For the first time since Charles de Gaulle’s return to power in 1958 ushered in the Fifth Republic, both France’s two main political parties are holding primary contests, and Hollande is the first incumbent to reach such depths of unpopularity.
Nicolas Sarkozy is the first former head of state to try and reclaim the job. Though he faces a battle even to secure the Republican nomination against Alain Juppe, a 71-year-old moderate who is the bookmakers’ favorite to edge out Le Pen for the ultimate prize.
Polls have consistently shown that the National Front’s Le Pen is the strong favorite to win the most votes on the first ballot, as the French seek a leader to shake the country out of its economic malaise. While Le Pen’s father Jean-Marie sneaked into the second round on the National Front ticket in 2002, it’s the first time the anti-euro party has been a front-runner.

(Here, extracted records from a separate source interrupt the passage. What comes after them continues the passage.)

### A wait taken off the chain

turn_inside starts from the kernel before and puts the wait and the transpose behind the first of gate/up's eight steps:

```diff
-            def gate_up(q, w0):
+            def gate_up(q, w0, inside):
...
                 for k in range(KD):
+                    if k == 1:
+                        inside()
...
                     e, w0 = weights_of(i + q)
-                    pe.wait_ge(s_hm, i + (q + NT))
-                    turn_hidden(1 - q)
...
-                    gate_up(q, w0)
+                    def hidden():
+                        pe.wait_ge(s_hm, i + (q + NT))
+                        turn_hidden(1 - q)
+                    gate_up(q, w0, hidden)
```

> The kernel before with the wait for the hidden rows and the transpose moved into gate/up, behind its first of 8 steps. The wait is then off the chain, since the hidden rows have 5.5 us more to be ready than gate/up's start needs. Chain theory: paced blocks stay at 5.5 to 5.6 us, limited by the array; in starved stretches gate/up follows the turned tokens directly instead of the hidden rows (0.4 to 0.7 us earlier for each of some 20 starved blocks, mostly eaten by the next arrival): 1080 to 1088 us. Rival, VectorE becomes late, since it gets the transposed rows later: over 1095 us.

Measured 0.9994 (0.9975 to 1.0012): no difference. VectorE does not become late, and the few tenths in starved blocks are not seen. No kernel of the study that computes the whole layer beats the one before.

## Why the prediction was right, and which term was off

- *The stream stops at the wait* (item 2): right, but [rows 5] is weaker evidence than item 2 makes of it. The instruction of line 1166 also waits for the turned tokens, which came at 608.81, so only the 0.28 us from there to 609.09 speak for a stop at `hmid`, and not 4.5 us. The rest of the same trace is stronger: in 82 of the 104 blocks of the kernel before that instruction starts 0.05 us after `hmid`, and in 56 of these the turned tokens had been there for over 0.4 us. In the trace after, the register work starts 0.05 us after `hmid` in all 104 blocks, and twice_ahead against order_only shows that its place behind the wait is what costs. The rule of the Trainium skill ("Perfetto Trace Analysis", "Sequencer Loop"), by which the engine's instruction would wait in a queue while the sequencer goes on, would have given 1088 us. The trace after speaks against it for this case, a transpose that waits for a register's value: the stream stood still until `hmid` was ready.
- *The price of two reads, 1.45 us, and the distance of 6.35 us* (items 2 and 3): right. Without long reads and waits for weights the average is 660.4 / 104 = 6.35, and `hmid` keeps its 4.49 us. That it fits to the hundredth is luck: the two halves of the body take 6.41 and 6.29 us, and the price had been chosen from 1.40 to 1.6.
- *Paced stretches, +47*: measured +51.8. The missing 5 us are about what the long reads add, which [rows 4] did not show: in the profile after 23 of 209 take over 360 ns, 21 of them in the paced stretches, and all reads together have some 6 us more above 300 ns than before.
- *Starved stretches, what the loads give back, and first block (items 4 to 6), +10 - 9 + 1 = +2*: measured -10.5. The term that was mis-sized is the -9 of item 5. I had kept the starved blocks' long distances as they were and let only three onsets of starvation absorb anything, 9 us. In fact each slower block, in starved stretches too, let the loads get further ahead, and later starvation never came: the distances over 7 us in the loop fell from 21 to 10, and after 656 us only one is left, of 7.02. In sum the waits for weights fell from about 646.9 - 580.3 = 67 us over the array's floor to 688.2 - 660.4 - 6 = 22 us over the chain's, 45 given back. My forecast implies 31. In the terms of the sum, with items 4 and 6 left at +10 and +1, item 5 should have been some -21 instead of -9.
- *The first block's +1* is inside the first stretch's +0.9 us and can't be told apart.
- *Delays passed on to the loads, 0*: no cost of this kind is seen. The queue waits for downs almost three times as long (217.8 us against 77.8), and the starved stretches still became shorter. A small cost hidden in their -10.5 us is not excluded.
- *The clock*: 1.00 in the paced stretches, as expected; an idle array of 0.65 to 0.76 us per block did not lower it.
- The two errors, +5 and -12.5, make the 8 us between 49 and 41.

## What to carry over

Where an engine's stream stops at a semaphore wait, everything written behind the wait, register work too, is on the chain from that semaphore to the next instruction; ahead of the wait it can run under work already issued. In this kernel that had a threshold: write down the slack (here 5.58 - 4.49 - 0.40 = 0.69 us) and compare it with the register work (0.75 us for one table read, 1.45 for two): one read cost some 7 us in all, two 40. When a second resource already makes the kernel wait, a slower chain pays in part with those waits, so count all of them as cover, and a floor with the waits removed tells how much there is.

What’s the worst that could happen?
If the French center ground fails to hold out against Le Pen’s advance, the future of the European Union is potentially at stake.
The most reassuring scenario for investors would see the moderate front-runner Juppe see off Sarkozy to claim the center-right Republican nomination and then canter to a victory against Le Pen in May’s runoff as voters converge on the mainstream candidate.

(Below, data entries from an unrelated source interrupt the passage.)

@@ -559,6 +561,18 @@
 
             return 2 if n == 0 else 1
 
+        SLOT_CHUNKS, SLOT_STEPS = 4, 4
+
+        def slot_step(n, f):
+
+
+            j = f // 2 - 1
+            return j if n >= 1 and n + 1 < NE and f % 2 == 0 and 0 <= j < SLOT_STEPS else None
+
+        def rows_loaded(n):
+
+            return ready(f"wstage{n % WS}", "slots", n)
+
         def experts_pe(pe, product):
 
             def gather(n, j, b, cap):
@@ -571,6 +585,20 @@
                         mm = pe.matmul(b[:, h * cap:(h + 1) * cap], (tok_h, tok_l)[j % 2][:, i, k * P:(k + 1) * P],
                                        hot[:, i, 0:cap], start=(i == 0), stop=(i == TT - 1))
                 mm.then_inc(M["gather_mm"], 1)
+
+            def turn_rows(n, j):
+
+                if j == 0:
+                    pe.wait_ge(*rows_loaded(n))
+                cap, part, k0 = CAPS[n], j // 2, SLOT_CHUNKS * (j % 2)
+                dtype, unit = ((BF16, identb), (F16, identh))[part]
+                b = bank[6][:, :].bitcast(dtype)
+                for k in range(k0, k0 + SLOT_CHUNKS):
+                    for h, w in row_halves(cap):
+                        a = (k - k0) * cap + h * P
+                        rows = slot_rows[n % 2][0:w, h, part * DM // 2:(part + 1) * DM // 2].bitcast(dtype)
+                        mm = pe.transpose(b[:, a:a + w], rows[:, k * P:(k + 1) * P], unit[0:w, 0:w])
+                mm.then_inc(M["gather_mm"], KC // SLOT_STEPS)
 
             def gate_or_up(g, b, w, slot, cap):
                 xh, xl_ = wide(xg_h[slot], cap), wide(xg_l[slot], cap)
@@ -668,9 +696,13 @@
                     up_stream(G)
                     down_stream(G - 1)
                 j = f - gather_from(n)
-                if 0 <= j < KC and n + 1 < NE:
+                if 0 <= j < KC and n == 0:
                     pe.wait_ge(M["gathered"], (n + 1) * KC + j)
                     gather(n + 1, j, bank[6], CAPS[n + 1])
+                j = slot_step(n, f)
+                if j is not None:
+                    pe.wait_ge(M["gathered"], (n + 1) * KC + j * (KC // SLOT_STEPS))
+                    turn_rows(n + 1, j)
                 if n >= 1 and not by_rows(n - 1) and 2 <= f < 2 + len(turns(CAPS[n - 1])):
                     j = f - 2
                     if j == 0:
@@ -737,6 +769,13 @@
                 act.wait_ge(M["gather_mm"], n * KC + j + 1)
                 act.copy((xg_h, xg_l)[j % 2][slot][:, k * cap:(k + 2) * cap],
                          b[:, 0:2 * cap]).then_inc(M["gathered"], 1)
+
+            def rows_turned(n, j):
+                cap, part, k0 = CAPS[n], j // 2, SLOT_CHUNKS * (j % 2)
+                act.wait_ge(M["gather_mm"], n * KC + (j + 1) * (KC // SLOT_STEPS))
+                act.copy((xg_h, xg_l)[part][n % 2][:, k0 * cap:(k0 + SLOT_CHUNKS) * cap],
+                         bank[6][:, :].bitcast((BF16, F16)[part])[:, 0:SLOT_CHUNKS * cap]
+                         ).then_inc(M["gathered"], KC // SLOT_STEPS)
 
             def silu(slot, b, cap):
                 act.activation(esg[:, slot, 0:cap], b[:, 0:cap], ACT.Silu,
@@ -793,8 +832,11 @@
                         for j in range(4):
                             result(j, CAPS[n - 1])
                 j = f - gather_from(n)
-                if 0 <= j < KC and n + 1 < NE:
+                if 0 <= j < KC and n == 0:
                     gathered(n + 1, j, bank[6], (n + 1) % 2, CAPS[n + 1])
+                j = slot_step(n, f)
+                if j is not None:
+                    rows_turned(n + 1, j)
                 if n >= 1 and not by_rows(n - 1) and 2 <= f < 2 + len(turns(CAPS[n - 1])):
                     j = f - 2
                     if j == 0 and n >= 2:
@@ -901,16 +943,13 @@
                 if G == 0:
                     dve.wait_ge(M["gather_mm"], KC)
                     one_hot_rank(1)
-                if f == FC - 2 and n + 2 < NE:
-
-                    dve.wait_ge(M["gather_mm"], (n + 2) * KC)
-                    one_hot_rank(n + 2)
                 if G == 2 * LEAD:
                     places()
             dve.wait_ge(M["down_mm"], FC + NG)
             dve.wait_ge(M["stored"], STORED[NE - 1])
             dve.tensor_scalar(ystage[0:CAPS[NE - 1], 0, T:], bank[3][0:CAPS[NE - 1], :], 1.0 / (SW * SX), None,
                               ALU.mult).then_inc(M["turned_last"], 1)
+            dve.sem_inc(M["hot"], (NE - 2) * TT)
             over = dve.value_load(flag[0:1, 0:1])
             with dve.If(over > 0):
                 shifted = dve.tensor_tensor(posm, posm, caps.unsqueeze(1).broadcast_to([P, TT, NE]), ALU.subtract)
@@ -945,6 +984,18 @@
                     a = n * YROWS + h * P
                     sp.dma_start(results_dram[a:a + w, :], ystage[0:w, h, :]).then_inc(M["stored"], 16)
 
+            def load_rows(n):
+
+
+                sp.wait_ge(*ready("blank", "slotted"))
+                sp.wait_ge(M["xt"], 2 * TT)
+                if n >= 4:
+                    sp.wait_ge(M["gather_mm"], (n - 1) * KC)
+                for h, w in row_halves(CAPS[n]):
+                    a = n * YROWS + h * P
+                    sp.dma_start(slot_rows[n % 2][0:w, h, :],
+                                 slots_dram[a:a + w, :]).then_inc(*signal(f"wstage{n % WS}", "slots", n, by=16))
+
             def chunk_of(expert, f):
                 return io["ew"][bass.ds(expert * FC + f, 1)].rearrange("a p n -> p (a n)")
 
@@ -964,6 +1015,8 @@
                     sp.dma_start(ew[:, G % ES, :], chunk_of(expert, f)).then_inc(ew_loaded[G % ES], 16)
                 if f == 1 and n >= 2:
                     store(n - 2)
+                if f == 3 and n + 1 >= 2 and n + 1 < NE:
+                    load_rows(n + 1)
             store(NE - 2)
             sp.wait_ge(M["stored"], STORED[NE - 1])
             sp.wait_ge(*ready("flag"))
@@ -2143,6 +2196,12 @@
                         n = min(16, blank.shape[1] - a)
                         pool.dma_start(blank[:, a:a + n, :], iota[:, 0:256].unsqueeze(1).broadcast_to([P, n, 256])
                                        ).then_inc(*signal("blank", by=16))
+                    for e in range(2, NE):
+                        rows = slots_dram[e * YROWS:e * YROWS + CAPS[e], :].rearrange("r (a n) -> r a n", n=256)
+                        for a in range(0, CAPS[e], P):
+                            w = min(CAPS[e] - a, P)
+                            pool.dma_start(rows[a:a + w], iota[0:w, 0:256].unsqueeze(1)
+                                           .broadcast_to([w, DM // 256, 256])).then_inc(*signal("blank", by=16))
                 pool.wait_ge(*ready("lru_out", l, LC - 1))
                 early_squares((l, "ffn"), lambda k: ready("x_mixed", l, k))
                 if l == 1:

Such a result would bolster the political partnership between France and Germany at the heart of the EU as it embarks on negotiations over Britain’s exit from the bloc.
But a Sarkozy victory in the primary would blow the race wide open.
It could lead to a runoff between the most extreme Republican and Le Pen, testing left-wing voters’ commitment to stopping the National Front leader. Or it could split the first round ballots enough to allow a vulnerable candidate like Hollande or the left-winger Jean-Luc Melenchon through to face the National Front leader. One Odoxa poll showed that if Hollande manages to make it to the second round, he would lose by 54 percent to 46 percent to Le Pen, who has promised a referendum on whether France should leave the EU.
Some kind of market-wrenching outcome isn’t probable but can’t be ruled out, said Gilles Moec, chief European economist at Bank of America Merrill Lynch in London.
“The world has become a very cold place where a lot of what was not supposed to go wrong has gone wrong recently,” Moec said.
What about their policy plans?
Juppe, Sarkozy and all of their rivals on the right agree on cutting spending, taxes and generally easing labor laws. Both front-runners want to ditch France’s tax on personal assets over 1.3 million euros, cut unemployment benefits and end France’s 35-hour work week.
Macron is starting to set out a philosophy that fits with his free-market economic instincts though he’s yet to publish a full program. Le Pen wants to lower the legal retirement age to 60 and create “intelligent protection” against “unfair” competition from China and Eastern Europe. But the main concern for investors is her plan to withdraw France from the euro zone.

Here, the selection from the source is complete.